Source records

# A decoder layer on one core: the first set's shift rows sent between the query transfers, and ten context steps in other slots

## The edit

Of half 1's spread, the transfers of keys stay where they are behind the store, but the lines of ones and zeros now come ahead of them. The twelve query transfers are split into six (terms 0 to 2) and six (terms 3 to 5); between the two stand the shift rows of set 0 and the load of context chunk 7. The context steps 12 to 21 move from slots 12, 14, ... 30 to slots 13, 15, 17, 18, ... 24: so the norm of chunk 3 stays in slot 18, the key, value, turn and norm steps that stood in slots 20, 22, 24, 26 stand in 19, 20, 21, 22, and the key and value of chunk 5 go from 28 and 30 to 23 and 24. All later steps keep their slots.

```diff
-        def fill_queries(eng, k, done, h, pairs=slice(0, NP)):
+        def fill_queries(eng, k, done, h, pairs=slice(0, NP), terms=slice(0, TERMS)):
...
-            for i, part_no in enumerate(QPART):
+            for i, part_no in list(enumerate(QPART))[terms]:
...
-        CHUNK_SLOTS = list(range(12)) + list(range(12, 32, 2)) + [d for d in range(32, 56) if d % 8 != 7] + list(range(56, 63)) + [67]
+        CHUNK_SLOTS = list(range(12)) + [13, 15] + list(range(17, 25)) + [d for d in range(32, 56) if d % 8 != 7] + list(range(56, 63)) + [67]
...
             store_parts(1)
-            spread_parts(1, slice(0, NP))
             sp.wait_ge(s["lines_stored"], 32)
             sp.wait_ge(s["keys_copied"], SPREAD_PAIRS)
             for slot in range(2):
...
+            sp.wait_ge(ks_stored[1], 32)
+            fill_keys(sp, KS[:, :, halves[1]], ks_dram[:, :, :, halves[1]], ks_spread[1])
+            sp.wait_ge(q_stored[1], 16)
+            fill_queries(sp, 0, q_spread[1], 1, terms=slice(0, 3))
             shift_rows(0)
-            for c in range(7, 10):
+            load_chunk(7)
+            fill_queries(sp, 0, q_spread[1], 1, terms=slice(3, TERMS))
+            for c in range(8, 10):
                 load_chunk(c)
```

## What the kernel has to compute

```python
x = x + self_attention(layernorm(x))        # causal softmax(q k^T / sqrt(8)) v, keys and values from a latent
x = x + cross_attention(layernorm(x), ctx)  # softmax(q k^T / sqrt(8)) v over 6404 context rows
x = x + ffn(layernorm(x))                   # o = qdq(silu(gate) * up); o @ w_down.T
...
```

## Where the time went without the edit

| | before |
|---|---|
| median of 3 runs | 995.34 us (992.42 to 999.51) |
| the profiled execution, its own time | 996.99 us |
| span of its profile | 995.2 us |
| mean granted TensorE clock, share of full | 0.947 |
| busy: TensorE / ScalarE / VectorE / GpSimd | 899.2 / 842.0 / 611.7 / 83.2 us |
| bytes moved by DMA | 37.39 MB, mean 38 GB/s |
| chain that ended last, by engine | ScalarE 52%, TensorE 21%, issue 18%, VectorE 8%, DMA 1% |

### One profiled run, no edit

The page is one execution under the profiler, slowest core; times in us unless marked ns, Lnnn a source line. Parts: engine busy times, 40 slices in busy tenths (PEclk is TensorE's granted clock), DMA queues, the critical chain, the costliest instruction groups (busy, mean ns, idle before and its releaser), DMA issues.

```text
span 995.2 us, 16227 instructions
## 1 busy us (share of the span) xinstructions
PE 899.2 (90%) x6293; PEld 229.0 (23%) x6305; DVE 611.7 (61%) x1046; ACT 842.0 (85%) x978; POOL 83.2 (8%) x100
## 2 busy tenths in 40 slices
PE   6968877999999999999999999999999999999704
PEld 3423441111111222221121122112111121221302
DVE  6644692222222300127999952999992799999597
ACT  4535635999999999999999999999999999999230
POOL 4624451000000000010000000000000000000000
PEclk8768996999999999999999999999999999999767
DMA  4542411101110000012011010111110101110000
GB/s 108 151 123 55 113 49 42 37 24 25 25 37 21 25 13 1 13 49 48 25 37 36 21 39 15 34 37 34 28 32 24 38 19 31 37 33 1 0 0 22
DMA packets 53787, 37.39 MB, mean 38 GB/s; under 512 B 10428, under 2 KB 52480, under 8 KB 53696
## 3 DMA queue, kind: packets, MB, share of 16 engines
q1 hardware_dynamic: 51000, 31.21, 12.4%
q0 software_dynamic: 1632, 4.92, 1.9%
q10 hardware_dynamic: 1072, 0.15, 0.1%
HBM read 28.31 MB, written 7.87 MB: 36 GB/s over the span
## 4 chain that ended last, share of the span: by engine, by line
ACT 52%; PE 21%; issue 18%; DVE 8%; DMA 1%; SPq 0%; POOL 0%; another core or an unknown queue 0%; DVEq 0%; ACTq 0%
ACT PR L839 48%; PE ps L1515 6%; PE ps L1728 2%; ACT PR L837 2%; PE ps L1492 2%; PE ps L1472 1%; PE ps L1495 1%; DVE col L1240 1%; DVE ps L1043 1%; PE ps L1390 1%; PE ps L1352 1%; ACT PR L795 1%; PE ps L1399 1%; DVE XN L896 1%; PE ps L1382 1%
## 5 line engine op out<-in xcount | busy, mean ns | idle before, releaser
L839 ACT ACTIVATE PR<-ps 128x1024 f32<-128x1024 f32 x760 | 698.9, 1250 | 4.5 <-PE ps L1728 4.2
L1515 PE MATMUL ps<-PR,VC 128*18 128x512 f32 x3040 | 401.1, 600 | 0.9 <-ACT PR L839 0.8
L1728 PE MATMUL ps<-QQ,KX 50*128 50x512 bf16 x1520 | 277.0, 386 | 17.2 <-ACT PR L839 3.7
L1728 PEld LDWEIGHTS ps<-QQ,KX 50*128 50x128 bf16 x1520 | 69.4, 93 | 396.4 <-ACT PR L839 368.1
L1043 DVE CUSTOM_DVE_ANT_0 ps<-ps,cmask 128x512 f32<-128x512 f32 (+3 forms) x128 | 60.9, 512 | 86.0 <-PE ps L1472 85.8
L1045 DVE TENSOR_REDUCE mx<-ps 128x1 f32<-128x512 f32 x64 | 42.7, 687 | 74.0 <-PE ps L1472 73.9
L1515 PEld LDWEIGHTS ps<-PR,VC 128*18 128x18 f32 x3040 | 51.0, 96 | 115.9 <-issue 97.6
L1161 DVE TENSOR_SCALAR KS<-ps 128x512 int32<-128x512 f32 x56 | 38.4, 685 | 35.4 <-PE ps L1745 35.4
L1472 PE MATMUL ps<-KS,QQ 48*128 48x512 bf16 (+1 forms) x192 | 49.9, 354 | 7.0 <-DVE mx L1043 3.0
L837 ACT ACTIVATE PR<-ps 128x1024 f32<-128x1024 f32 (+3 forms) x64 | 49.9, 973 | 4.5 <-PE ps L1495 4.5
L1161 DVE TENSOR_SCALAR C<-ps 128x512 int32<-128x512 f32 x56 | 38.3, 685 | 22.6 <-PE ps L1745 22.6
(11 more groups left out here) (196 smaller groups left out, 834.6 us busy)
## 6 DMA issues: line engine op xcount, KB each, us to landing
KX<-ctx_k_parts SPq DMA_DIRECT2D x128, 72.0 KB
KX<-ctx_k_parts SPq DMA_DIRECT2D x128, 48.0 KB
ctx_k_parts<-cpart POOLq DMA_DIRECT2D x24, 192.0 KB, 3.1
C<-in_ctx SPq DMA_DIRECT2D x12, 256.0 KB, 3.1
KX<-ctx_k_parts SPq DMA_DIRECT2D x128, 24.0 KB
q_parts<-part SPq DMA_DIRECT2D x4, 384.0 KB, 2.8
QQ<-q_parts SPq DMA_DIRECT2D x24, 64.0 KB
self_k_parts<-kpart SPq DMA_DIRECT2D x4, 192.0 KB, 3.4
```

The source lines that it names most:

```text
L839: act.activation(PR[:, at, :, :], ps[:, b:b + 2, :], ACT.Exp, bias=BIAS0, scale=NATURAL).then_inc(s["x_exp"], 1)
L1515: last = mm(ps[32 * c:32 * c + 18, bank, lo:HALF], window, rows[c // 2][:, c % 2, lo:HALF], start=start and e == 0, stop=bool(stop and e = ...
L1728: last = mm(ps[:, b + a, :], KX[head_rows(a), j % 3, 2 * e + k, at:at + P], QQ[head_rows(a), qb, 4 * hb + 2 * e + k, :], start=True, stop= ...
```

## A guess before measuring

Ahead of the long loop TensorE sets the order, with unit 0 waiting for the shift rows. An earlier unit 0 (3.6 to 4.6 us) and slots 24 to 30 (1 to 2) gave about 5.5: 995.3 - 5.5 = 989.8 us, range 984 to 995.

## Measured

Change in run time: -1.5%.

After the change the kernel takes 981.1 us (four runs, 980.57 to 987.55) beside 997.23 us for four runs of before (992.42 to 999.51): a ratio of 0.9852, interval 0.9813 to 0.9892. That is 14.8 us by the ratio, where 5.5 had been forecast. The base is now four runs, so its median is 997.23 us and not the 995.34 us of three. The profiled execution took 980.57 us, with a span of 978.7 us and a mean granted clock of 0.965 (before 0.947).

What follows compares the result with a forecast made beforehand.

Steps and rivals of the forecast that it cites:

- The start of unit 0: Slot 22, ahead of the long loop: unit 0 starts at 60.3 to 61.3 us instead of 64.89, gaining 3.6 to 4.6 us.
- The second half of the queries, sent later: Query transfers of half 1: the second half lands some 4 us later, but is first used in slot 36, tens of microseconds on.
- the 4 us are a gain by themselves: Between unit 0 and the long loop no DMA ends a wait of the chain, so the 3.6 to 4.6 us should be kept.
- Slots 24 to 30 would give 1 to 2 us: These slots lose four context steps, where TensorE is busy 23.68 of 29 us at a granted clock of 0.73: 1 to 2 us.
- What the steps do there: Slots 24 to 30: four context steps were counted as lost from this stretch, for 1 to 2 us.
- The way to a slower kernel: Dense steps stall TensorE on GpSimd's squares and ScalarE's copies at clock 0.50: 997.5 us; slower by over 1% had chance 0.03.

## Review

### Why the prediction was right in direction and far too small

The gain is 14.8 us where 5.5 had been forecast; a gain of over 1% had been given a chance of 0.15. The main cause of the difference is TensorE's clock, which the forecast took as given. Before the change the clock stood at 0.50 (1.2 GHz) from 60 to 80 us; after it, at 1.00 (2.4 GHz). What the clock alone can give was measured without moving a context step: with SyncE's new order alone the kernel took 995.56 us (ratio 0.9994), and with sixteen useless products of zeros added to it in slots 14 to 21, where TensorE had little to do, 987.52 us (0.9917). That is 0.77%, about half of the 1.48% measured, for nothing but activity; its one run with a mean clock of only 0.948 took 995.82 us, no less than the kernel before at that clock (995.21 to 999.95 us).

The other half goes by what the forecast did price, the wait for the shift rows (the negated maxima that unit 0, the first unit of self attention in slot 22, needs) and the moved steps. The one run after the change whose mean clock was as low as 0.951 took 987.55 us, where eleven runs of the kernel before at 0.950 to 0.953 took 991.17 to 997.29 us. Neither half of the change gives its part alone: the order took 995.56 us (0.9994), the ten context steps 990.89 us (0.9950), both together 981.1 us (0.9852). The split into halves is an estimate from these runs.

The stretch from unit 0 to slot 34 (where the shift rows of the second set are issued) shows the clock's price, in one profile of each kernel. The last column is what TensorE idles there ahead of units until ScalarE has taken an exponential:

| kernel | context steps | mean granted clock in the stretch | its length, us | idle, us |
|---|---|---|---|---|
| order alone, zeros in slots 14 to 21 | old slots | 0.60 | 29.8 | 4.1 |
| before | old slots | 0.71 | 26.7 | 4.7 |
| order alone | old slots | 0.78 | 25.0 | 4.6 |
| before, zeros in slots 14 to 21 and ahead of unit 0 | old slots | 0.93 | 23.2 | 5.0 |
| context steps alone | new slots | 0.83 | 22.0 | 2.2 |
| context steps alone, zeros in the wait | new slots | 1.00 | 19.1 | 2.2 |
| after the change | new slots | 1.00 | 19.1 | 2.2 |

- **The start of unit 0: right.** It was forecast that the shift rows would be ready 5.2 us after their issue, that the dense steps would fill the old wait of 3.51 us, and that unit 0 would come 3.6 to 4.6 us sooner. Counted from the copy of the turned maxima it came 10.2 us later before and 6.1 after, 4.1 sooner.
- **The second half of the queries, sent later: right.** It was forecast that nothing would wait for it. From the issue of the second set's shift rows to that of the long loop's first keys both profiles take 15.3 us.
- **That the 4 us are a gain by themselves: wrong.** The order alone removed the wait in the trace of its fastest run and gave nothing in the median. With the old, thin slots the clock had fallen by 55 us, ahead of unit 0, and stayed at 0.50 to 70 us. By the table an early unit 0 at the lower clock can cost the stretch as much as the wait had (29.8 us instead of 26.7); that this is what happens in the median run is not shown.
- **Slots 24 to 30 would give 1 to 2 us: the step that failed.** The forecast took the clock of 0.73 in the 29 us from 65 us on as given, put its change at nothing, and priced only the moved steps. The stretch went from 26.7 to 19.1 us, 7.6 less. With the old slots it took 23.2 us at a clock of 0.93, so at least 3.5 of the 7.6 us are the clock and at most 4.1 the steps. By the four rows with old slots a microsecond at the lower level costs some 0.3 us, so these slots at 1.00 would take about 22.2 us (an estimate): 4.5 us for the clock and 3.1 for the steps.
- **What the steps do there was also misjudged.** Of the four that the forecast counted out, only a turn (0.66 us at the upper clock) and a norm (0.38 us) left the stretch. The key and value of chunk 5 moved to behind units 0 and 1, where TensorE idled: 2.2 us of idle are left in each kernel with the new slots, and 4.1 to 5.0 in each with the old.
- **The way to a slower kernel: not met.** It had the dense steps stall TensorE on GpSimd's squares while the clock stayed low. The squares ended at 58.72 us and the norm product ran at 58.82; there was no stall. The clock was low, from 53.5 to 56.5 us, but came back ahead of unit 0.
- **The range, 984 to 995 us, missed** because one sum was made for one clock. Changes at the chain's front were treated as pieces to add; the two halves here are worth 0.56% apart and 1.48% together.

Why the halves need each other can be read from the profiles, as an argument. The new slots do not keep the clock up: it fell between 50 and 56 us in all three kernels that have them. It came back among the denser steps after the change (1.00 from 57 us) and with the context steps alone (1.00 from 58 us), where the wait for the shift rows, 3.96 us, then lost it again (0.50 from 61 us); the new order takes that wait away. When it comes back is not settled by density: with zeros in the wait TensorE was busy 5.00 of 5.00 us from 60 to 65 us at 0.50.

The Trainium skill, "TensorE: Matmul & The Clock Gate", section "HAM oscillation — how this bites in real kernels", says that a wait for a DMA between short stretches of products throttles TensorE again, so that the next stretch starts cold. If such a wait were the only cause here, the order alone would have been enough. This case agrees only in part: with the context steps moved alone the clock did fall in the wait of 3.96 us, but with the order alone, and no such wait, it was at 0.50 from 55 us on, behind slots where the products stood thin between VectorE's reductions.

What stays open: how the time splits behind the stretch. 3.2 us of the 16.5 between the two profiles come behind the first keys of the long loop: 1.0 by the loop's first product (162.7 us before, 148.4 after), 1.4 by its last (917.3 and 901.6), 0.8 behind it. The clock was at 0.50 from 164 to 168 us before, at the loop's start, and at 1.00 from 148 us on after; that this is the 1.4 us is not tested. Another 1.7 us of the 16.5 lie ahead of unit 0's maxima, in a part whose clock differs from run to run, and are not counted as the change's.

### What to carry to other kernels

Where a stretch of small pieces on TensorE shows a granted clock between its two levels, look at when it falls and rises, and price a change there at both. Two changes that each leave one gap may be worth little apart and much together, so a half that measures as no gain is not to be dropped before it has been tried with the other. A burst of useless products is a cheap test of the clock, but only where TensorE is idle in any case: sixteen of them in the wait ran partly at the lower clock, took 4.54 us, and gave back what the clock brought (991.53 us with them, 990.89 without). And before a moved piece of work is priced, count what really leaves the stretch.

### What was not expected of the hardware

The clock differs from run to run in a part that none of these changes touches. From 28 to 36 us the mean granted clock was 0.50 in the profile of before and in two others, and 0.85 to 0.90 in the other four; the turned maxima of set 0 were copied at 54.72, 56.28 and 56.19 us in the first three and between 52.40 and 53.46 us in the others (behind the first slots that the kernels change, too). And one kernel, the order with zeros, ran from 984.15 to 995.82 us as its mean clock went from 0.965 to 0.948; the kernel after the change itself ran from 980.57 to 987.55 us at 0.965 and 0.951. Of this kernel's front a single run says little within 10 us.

- [ASSIGNMENT] The lines of the data, from the first through the one containing "## The edit", are to be transcribed exactly.

- [REPLY TO THE EXERCISE]
# A decoder layer on one core: the first set's shift rows sent between the query transfers, and ten context steps in other slots

## The edit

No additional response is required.